Items from a dataset:
_ _ _ _ _

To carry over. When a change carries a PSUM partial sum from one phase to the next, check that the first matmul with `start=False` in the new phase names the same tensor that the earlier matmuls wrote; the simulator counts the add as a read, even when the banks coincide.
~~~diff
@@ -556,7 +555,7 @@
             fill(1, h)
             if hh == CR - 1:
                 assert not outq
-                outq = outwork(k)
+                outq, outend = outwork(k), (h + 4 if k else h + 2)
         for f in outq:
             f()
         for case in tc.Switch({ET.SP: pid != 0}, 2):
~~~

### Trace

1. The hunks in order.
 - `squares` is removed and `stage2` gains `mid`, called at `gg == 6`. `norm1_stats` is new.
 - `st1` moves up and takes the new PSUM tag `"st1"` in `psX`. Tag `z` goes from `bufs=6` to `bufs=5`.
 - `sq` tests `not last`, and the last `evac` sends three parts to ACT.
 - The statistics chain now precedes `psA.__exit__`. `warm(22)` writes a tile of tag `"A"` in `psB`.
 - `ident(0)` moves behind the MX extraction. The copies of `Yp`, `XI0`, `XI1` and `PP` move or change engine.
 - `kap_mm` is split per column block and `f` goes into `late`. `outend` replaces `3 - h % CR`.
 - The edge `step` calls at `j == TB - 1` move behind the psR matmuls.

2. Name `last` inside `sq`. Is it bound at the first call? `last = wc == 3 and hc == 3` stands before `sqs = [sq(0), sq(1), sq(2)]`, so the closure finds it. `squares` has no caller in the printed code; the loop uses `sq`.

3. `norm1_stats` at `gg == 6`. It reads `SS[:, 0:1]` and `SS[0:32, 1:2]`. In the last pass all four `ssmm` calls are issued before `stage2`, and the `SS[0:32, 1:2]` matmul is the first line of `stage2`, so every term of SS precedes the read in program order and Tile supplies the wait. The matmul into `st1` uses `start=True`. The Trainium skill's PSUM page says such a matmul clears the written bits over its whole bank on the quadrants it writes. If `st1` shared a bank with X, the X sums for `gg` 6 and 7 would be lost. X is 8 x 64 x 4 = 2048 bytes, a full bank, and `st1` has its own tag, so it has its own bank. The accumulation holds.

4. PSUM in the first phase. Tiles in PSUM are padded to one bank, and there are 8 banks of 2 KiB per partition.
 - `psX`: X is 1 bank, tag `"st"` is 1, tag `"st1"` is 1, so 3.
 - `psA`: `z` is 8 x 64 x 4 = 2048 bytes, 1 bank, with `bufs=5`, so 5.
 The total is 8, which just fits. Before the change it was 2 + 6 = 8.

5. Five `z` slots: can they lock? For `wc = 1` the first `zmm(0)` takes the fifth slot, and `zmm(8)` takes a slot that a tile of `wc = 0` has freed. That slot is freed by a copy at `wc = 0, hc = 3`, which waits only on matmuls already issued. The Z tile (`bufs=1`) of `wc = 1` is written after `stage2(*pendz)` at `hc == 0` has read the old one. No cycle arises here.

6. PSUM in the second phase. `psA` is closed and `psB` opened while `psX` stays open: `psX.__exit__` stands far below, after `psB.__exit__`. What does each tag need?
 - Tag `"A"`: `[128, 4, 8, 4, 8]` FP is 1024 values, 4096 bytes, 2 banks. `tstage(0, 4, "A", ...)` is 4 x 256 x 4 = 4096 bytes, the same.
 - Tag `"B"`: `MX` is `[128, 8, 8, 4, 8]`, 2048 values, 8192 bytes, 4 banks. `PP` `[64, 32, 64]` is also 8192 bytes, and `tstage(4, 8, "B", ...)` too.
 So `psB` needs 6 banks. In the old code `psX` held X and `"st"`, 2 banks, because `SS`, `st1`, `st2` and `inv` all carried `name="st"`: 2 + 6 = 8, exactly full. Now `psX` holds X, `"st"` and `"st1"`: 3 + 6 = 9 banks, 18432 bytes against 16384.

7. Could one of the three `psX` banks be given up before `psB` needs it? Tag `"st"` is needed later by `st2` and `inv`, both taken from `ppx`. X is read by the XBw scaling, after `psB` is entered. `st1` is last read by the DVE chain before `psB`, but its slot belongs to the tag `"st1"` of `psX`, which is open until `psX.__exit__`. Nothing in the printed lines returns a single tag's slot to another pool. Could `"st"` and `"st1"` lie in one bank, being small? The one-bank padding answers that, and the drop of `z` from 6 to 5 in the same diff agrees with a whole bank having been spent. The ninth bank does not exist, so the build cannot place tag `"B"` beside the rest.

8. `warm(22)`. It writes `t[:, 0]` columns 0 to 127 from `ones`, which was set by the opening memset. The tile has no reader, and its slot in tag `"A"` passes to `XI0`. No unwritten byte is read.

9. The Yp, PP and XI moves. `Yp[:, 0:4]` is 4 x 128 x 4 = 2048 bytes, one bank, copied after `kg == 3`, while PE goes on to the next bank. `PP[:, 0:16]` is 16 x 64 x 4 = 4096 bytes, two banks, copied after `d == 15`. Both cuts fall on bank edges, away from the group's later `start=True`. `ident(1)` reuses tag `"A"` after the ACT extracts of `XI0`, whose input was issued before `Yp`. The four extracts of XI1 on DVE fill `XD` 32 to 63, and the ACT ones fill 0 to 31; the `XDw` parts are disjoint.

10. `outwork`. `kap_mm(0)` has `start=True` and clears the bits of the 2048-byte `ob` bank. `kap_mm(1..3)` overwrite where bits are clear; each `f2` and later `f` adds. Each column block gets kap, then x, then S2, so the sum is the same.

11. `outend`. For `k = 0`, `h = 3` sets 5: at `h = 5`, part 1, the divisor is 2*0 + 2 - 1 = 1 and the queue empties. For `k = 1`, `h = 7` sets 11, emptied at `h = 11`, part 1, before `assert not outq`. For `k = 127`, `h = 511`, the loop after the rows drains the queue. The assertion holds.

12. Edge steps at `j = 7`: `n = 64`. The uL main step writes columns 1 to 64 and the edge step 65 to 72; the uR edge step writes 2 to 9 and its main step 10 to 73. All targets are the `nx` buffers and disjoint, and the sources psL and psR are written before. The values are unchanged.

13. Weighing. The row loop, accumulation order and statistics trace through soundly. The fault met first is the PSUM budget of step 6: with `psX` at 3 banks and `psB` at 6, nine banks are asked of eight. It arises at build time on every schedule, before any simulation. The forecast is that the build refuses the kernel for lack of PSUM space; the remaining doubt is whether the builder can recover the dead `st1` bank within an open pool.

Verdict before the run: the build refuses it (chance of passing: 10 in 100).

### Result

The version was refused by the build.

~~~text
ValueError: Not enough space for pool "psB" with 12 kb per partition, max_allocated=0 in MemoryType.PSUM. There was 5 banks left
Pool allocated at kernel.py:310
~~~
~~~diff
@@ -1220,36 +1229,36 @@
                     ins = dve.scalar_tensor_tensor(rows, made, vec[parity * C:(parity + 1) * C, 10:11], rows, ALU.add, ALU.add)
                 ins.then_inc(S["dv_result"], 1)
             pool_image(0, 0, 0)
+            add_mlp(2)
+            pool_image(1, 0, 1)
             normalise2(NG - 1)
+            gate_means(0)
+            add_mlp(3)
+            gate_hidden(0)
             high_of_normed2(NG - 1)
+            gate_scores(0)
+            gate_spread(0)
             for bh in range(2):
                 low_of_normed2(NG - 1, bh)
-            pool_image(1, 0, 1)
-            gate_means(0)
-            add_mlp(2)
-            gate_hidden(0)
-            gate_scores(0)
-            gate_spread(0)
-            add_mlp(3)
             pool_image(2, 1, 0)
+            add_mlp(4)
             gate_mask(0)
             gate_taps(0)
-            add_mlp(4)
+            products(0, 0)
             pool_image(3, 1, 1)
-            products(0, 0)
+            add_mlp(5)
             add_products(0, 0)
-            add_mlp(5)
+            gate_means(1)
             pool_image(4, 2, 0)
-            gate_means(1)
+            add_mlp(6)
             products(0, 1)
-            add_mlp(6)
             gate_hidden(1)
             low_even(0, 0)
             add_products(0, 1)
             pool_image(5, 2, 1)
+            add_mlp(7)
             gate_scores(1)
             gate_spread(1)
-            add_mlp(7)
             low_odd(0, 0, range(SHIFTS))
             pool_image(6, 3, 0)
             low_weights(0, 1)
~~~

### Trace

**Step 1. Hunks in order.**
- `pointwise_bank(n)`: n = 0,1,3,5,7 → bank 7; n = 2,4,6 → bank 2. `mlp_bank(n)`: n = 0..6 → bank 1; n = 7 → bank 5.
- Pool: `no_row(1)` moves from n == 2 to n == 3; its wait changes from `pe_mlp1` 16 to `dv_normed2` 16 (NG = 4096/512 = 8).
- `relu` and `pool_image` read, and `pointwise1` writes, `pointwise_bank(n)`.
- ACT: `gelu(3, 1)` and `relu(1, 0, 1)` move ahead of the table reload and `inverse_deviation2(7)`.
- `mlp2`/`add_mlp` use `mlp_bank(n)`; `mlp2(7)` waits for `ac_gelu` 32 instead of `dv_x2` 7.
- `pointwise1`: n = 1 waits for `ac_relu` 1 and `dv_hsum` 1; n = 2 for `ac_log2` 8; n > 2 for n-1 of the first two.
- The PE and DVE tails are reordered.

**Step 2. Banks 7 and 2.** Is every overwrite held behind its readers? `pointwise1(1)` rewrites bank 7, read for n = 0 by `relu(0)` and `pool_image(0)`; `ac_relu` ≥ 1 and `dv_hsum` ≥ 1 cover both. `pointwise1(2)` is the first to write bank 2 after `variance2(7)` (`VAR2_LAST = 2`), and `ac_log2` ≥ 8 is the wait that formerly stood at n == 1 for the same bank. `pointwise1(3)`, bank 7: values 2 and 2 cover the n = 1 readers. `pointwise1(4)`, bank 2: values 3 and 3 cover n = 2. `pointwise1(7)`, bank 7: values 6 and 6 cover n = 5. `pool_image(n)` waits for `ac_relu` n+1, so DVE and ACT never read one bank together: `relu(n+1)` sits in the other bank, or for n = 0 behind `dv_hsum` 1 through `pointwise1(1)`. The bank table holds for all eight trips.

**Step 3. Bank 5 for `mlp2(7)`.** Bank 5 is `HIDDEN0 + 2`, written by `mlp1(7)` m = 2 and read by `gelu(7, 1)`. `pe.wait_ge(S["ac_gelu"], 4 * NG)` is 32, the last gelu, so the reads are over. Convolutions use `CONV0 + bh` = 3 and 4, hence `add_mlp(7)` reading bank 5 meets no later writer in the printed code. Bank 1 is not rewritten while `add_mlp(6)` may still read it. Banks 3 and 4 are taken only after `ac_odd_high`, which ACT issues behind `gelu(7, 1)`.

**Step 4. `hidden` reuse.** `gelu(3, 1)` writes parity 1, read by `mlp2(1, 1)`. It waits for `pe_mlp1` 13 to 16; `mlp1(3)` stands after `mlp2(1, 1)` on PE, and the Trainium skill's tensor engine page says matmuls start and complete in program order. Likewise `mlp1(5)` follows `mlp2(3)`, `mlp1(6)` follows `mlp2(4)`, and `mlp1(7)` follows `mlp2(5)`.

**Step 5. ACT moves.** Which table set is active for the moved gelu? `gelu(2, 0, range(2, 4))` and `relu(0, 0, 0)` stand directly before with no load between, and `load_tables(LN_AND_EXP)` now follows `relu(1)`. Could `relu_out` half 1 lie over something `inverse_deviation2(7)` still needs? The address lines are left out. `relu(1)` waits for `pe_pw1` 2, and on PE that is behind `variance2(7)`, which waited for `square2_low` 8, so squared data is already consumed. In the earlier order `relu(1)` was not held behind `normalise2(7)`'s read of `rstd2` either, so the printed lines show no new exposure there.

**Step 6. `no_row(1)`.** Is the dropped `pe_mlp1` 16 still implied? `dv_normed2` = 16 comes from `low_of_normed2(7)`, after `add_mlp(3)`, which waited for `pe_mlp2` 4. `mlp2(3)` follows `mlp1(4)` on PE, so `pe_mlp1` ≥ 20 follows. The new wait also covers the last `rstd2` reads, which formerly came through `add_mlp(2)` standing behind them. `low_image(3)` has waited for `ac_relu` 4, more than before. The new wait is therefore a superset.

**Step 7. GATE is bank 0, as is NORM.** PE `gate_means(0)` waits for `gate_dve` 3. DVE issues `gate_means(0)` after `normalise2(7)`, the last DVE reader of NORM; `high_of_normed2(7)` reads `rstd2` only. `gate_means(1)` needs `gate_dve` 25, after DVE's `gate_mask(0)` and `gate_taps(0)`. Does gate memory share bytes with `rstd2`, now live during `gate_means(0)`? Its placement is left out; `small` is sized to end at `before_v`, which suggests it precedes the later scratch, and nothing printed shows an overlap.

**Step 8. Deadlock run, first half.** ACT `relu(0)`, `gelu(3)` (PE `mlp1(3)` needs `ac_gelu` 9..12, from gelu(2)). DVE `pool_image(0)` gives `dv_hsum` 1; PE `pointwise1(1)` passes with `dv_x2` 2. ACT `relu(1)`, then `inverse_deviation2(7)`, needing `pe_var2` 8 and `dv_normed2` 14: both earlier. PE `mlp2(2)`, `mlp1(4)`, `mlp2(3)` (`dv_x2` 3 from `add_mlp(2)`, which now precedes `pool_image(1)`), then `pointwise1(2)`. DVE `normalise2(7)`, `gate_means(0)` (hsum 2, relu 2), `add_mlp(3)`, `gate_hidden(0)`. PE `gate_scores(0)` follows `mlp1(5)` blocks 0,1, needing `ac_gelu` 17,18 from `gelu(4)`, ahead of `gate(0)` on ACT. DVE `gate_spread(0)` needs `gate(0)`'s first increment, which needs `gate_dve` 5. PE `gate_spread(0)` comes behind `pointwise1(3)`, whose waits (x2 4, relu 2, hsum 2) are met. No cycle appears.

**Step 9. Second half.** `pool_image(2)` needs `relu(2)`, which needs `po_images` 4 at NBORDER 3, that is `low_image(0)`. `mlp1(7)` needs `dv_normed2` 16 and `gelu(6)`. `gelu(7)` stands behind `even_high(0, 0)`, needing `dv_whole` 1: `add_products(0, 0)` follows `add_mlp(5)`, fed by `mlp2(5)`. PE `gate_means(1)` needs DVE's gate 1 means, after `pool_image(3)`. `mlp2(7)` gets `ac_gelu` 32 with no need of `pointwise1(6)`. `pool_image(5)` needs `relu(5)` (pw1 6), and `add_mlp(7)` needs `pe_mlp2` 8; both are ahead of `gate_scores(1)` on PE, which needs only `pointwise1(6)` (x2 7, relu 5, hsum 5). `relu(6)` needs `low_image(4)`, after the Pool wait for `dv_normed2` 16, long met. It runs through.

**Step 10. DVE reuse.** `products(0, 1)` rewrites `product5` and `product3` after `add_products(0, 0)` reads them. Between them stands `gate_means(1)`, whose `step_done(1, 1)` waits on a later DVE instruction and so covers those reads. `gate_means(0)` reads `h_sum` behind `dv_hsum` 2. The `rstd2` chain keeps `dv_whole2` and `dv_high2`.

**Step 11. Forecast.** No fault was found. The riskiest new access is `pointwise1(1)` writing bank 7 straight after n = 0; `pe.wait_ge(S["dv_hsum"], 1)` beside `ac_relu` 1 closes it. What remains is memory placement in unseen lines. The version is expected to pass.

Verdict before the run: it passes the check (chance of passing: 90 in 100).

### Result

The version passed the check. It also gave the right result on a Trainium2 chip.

_ _ _ _ _

* [Exercise goal]
Find and copy every line in the entries above where the string "ident" occurs.

* [Response box]
 - `ident(0)` moves behind the MX extraction. The copies of `Yp`, `XI0`, `XI1` and `PP` move or change engine.
9. The Yp, PP and XI moves. `Yp[:, 0:4]` is 4 x 128 x 4 = 2048 bytes, one bank, copied after `kg == 3`, while PE goes on to the next bank. `PP[:, 0:16]` is 16 x 64 x 4 = 4096 bytes, two banks, copied after `d == 15`. Both cuts fall on bank edges, away from the group's later `start=True`. `ident(1)` reuses tag `"A"` after the ACT extracts of `XI0`, whose input was issued before `Yp`. The four extracts of XI1 on DVE fill `XD` 32 to 63, and the ACT ones fill 0 to 31; the `XDw` parts are disjoint.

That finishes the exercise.